Beleaguered British Prime Minister Liz Truss resigned on Thursday bringing the curtains down on her controversial reign following her tax-cutting plans caused a market meltdown during an already severe cost-of-living crisis.
In a desperate bid to weather the odds, Truss had ripped up the mini-budget that caused turmoil in financial markets and replaced Kwasi Kwarteng as chancellor with Conservative leader Jeremy Hunt.
The rumblings in the ranks were out in the open after interior minister Suella Braverman resigned a day before triggering the second reshuffle this month.

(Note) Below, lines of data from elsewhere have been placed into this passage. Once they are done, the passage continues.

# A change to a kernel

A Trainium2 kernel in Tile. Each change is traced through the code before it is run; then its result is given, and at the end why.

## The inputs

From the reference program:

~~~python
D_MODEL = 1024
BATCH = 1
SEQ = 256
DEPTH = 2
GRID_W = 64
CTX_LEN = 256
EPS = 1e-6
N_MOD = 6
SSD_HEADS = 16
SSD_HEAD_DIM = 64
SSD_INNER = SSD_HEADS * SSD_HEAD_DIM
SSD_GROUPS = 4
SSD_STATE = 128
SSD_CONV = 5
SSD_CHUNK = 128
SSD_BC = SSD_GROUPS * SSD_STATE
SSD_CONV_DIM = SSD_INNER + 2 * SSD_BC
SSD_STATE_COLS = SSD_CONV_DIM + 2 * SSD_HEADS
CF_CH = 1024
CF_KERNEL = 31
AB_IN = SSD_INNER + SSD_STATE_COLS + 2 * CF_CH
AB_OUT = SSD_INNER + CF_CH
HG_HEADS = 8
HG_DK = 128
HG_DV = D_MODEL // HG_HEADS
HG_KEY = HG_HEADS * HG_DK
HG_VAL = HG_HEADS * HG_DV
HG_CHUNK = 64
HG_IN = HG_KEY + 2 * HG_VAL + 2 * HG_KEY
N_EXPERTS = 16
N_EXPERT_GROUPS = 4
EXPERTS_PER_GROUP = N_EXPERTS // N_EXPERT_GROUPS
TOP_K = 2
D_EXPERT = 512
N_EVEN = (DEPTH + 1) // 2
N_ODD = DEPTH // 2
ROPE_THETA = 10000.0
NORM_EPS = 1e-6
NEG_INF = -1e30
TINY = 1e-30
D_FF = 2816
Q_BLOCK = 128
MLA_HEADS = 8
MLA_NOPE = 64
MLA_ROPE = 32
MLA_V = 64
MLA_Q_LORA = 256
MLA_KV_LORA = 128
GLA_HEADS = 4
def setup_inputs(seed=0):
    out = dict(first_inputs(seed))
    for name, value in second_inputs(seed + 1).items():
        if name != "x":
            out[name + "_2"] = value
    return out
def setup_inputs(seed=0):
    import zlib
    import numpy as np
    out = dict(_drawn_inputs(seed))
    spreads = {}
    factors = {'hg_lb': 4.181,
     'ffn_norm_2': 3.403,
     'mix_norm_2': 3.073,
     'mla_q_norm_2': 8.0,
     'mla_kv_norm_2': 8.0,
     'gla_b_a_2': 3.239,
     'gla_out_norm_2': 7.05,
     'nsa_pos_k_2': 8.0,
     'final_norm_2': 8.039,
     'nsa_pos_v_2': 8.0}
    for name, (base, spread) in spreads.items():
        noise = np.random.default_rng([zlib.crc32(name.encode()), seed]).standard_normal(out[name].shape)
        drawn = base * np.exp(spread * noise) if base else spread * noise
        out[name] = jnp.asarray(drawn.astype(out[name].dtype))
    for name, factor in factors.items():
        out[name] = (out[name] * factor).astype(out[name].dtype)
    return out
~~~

Soon after her resignation in an address, Truss said, “I recognise that given the situation I cannot deliver the mandate on which I was elected by the Conservative Party. I have therefore spoken to His Majesty the King to notify him that I am resigning as leader of the Conservative Party.”
The estimated GBP 45 billion worth of tax cuts without a detailed funding plan to back them up spelled disaster for the UK economy when inflation was already surging.
Truss's departure comes a day after she claimed in Parliament that she is a fighter and not a quitter amid jeer from opposition MPs.
Meanwhile, Truss’s departure has brightened the chances of Rishi Sunak, who lost out to Truss, to replace her as the next prime minister though deep infighting in the ranks may tilt the scale in favour of anyone. Loyalists of ex-PM Boris Johnson are pitching for his comeback to restore the situation.
Truss’s troubles reflect how Johnson was booted out of the office and forced to quit in early July amid an open revolt by his party heavyweights.